SUGGESTION: Improve upload resilience by breaking backups into sub-jobs

TL;DR Best fix is a better connection, but workarounds can help. Timing issue may vary by the situation.

Duplicati (and maybe any Internet backup software) is going to have trouble with a bad connection, so if you can possibly improve that it might be very good. Programs can sometimes work around slightly bad connections using techniques such as reducing file sizes (as was suggested) or increasing their retries.

Choosing sizes in Duplicati
–dblock-size (a.k.a. Remote volume size in the GUI)
–number-of-retries
–retry-delay
–throttle-upload (but use carefully because it’s buggy in current beta releases – should be OK next beta)

If you can show poor results on an Internet speed test, your ISP might also be able to help, although they might want some troubleshooting to make sure it’s their fault and not in your equipment, e.g. weak Wi-Fi.

Point-in-time backup can come very close to actual time on the backup label if one has –snapshot-policy make a snapshot (has OS and other requirements) but otherwise files just get picked up as backup runs, and the longer the backup runs the less known it becomes when a given file was actually read to backup.

Agree that care should be taken to not make the timing less accurate than current, if this feature is done.
There is possibly already a timing inaccuracy in the synthetic filelist idea for an interrupted backup. This tries to show what was in the last backup, updated with whatever was backed up before the interruption.

There’s probably a risk of the synthetic filelist view of files looking like one that got to finish updating files, however there are those asking to restore anything backed up, even if other files aren’t yet. It’s a tradeoff.

Stop after Upload raises similar issues to what-if-network-fails or what-if-we-intentionally-do-it-in-chunks.

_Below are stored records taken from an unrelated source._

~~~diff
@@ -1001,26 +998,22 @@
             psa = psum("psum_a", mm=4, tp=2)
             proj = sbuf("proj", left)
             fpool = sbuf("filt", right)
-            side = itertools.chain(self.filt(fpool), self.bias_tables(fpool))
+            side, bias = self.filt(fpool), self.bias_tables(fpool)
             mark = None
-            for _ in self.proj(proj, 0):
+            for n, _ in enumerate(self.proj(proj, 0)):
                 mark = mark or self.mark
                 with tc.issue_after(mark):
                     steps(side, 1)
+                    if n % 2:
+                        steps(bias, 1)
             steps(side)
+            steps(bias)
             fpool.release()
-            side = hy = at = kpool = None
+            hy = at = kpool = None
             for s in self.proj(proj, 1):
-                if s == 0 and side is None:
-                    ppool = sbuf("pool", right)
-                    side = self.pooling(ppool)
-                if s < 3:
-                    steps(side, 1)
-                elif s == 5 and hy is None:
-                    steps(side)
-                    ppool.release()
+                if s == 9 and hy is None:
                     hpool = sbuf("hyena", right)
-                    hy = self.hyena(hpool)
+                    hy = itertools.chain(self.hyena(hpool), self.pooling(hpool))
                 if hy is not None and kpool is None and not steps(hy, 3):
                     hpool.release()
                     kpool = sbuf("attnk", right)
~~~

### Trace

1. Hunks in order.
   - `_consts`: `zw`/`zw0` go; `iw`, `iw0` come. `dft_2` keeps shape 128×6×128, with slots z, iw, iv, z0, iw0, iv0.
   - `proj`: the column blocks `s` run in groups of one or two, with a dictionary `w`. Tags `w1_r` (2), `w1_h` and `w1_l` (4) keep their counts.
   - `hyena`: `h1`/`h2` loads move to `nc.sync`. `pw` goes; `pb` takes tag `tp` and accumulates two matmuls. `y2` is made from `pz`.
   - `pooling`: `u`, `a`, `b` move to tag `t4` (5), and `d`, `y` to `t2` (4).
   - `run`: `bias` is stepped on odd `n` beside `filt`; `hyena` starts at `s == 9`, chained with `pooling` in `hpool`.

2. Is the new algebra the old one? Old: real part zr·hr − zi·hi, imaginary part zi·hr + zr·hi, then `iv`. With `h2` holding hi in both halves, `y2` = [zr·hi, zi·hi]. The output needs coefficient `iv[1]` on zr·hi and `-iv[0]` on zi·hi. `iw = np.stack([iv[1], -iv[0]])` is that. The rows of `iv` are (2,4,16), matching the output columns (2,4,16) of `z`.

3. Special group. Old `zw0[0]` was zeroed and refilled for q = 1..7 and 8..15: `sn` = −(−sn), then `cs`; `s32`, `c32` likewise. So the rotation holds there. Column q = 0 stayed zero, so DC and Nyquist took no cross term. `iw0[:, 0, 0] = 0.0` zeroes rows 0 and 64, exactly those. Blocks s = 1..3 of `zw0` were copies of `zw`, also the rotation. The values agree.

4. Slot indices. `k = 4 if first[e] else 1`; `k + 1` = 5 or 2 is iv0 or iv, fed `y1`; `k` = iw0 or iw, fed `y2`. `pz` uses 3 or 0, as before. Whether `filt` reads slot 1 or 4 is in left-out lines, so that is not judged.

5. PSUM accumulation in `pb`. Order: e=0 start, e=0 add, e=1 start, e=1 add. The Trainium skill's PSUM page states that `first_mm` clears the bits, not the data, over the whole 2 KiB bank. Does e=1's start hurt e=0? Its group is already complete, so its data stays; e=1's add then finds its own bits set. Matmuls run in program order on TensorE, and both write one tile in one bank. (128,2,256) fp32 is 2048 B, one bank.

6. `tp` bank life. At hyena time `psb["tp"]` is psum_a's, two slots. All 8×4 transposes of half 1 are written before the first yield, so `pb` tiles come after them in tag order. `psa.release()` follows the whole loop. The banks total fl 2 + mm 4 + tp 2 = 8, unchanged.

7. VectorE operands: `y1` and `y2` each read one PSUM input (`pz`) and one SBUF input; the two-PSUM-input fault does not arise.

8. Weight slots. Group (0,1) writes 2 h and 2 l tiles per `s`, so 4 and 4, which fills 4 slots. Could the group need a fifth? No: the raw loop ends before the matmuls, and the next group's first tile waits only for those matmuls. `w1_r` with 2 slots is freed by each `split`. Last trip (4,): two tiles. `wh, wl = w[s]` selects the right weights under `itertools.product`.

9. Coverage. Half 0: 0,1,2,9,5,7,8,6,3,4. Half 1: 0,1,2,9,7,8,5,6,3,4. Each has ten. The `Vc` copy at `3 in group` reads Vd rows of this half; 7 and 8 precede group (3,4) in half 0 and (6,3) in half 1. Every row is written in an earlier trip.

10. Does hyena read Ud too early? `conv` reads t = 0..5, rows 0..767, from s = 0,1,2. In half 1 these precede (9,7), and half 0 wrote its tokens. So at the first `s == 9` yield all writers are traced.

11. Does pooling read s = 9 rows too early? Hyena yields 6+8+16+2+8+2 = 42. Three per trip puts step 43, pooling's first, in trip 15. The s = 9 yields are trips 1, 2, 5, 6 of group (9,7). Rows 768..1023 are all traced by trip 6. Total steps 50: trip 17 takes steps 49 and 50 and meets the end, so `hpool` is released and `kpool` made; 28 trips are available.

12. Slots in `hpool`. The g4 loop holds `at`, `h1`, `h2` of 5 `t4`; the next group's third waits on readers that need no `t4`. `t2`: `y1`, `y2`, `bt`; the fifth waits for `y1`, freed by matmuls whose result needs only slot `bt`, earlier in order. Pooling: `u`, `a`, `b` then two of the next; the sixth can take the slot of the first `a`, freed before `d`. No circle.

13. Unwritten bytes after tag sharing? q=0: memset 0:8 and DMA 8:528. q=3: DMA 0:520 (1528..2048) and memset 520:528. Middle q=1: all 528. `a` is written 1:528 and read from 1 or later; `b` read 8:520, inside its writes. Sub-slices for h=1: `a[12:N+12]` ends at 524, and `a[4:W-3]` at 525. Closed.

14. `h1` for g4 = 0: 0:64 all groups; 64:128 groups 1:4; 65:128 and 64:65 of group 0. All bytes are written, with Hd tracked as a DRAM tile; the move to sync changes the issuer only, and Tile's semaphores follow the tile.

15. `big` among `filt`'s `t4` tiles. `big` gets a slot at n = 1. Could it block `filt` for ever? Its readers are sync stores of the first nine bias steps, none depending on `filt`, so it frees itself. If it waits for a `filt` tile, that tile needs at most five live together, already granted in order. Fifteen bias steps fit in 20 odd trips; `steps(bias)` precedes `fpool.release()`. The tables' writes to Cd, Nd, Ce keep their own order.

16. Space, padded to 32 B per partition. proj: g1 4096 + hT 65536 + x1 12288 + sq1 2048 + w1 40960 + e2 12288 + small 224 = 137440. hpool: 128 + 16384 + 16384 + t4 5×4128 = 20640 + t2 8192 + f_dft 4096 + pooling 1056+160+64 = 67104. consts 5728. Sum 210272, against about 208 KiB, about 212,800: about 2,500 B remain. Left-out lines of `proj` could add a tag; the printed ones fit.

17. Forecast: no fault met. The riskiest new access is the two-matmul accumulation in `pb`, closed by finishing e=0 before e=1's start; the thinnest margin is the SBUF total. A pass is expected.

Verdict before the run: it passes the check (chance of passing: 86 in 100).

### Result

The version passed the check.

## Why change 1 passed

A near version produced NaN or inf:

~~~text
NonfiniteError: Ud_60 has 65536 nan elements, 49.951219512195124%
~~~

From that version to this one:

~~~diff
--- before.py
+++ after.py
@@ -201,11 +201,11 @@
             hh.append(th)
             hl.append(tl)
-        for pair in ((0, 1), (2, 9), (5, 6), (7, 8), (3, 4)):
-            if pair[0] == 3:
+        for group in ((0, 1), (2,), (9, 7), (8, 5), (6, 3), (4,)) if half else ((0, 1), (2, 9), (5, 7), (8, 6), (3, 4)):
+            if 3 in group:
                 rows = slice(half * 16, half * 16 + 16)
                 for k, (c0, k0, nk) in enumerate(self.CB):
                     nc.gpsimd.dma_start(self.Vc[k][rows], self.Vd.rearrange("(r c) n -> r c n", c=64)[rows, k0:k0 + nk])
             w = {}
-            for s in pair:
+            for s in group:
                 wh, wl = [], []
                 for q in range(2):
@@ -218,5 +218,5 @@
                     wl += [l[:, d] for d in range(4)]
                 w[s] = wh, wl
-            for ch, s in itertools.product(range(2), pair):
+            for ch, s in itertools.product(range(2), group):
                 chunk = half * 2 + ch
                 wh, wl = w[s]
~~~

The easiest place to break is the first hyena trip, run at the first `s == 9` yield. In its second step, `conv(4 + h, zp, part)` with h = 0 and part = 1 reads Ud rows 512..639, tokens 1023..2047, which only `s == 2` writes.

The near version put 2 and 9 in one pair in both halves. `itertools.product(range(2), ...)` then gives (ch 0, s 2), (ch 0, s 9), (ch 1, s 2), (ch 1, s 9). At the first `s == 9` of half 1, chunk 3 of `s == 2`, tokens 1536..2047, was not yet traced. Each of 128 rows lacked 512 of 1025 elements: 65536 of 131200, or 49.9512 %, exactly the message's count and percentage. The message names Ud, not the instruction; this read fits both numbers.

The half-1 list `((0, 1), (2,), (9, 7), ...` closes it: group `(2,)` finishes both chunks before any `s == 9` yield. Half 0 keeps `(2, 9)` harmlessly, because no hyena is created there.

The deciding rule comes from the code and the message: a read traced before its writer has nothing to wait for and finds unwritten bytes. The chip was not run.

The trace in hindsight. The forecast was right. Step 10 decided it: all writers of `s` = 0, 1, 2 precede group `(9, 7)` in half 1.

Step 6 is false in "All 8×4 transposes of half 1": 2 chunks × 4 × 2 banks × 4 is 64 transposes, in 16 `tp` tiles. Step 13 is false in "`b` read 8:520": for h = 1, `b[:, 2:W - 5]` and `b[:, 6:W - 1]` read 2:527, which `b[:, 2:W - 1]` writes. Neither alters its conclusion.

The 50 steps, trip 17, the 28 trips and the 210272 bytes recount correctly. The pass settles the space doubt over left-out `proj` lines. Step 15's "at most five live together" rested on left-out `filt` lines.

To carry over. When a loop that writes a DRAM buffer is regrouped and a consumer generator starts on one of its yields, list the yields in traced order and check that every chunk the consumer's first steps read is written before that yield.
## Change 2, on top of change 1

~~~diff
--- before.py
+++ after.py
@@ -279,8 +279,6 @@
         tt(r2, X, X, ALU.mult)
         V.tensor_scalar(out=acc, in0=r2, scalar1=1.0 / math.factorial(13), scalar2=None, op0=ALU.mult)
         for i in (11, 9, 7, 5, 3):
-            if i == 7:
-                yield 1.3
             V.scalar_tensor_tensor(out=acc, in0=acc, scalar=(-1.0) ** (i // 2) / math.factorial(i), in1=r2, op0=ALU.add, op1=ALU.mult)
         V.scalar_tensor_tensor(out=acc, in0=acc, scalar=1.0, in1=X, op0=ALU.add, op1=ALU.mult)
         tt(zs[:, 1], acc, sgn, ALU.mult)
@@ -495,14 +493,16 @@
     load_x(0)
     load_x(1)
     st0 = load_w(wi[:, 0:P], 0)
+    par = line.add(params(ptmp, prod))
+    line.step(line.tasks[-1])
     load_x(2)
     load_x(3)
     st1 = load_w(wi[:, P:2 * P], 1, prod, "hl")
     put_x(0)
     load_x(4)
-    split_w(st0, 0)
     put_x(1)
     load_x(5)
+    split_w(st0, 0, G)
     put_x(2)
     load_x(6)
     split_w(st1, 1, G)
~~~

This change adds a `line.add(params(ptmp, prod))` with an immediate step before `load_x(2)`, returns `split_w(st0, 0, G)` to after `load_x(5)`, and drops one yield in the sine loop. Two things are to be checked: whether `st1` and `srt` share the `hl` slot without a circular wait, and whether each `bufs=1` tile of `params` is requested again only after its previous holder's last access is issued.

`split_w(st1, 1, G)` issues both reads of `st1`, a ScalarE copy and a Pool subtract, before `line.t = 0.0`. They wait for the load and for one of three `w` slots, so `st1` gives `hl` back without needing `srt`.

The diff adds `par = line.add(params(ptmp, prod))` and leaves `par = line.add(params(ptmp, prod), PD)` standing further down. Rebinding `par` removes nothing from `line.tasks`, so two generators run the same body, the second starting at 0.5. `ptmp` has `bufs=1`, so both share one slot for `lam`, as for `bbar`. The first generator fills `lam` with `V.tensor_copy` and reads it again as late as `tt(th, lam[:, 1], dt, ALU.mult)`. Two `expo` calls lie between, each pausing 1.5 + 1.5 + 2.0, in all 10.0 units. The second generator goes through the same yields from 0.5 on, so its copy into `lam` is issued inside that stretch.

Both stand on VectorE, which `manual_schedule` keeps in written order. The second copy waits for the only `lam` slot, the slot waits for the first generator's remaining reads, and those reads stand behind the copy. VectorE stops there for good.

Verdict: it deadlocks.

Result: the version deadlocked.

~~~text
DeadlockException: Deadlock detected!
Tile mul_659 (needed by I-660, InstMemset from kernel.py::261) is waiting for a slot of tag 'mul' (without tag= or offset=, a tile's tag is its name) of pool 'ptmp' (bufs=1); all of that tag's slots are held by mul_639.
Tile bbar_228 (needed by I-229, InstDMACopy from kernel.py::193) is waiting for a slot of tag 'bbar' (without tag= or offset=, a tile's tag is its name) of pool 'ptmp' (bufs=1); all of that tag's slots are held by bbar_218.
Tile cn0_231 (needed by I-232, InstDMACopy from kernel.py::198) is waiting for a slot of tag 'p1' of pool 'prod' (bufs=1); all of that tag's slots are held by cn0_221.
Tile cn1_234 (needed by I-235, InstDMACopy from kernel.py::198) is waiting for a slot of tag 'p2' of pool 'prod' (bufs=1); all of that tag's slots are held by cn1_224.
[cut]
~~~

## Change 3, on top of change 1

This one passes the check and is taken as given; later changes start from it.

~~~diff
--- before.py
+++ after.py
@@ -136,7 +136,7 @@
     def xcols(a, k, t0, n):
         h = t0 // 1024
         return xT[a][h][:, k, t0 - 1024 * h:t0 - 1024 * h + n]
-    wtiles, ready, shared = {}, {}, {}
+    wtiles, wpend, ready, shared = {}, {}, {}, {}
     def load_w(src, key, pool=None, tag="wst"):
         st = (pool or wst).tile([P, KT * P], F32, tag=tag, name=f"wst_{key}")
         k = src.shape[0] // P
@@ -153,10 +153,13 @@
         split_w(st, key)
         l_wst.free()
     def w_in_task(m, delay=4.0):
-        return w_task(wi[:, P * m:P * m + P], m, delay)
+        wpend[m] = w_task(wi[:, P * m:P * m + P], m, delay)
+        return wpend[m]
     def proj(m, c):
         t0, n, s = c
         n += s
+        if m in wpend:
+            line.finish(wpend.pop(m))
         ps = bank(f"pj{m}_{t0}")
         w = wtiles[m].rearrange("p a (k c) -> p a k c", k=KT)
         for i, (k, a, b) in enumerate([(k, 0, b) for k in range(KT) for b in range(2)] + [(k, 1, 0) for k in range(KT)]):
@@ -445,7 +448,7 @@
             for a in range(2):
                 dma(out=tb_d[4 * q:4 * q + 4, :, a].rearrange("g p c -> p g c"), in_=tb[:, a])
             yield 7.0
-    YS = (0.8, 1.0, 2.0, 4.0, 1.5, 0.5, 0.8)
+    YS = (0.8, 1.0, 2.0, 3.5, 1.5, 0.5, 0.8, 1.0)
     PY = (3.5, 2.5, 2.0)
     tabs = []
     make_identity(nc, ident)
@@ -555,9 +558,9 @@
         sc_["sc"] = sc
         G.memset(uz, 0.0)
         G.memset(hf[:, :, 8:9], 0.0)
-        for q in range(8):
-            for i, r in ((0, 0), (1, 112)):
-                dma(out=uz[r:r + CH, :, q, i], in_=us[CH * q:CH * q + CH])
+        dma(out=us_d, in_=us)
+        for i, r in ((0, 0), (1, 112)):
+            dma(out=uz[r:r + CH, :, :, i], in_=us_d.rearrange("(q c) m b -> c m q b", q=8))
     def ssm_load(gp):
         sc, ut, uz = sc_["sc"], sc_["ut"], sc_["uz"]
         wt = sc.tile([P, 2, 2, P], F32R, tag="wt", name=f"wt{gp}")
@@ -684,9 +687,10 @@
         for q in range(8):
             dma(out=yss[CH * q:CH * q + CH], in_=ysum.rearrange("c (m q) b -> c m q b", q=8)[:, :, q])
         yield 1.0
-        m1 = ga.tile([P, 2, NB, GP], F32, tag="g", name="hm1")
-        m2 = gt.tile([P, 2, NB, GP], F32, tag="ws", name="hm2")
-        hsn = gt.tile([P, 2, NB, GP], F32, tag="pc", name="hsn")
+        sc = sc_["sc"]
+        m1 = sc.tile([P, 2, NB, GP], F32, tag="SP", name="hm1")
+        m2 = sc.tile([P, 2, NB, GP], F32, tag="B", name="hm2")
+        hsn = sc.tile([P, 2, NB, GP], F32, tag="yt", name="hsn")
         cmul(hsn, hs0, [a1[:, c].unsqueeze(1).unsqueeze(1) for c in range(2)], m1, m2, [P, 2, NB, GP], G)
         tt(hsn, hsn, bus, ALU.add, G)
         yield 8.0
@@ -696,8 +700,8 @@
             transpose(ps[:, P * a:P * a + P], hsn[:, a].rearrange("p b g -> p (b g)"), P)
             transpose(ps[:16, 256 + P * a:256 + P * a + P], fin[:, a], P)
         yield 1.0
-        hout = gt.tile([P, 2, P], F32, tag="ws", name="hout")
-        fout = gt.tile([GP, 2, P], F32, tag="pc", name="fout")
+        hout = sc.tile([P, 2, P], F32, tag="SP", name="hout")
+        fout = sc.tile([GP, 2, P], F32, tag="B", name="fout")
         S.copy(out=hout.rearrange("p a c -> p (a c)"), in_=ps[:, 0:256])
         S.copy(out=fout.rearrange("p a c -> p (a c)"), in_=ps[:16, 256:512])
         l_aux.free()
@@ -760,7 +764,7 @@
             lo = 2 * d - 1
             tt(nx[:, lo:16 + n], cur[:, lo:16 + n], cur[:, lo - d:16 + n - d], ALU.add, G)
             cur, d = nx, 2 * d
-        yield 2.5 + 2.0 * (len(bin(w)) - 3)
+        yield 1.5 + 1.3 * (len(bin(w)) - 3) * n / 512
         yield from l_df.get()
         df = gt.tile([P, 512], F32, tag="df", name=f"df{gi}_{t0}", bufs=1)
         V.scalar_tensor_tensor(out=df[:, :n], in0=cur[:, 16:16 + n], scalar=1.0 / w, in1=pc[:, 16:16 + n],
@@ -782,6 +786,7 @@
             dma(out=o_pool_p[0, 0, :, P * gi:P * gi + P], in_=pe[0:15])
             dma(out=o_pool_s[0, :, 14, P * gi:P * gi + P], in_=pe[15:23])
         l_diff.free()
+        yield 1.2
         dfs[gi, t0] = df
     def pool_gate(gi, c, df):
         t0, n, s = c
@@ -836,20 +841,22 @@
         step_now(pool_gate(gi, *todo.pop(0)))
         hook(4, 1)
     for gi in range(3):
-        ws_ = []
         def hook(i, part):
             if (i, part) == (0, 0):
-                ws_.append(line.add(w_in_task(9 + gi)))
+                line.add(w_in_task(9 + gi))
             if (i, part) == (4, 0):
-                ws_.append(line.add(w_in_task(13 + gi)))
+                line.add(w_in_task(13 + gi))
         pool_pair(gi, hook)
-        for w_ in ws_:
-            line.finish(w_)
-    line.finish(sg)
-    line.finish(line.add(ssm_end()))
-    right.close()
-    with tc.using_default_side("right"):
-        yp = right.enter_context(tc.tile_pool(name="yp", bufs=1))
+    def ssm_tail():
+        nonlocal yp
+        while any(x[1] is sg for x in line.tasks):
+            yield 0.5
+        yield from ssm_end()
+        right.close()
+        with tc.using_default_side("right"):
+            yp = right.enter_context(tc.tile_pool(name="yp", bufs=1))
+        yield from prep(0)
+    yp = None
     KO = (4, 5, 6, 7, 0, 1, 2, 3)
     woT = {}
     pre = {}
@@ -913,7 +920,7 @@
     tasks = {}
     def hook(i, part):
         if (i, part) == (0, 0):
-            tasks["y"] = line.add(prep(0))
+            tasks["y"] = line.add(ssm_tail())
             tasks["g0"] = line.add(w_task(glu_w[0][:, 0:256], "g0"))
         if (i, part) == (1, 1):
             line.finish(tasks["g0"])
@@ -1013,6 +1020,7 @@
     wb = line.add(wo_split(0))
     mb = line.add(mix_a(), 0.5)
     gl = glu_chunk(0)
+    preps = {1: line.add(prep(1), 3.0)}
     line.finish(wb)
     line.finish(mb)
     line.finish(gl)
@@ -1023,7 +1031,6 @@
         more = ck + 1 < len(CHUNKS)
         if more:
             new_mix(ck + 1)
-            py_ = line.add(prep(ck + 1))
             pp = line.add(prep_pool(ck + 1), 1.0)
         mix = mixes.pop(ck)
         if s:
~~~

I guess it depends on how particular one is. Sometimes one just wants the latest available copy. If not, a search among different recent backups might be needed to find a favorite. Check contents until pleased, however if you happen to know the time you want instead, test the restore and see what file time you get.
Certainly there are cases (especially in business) where what you want is set by time, but it’s not always.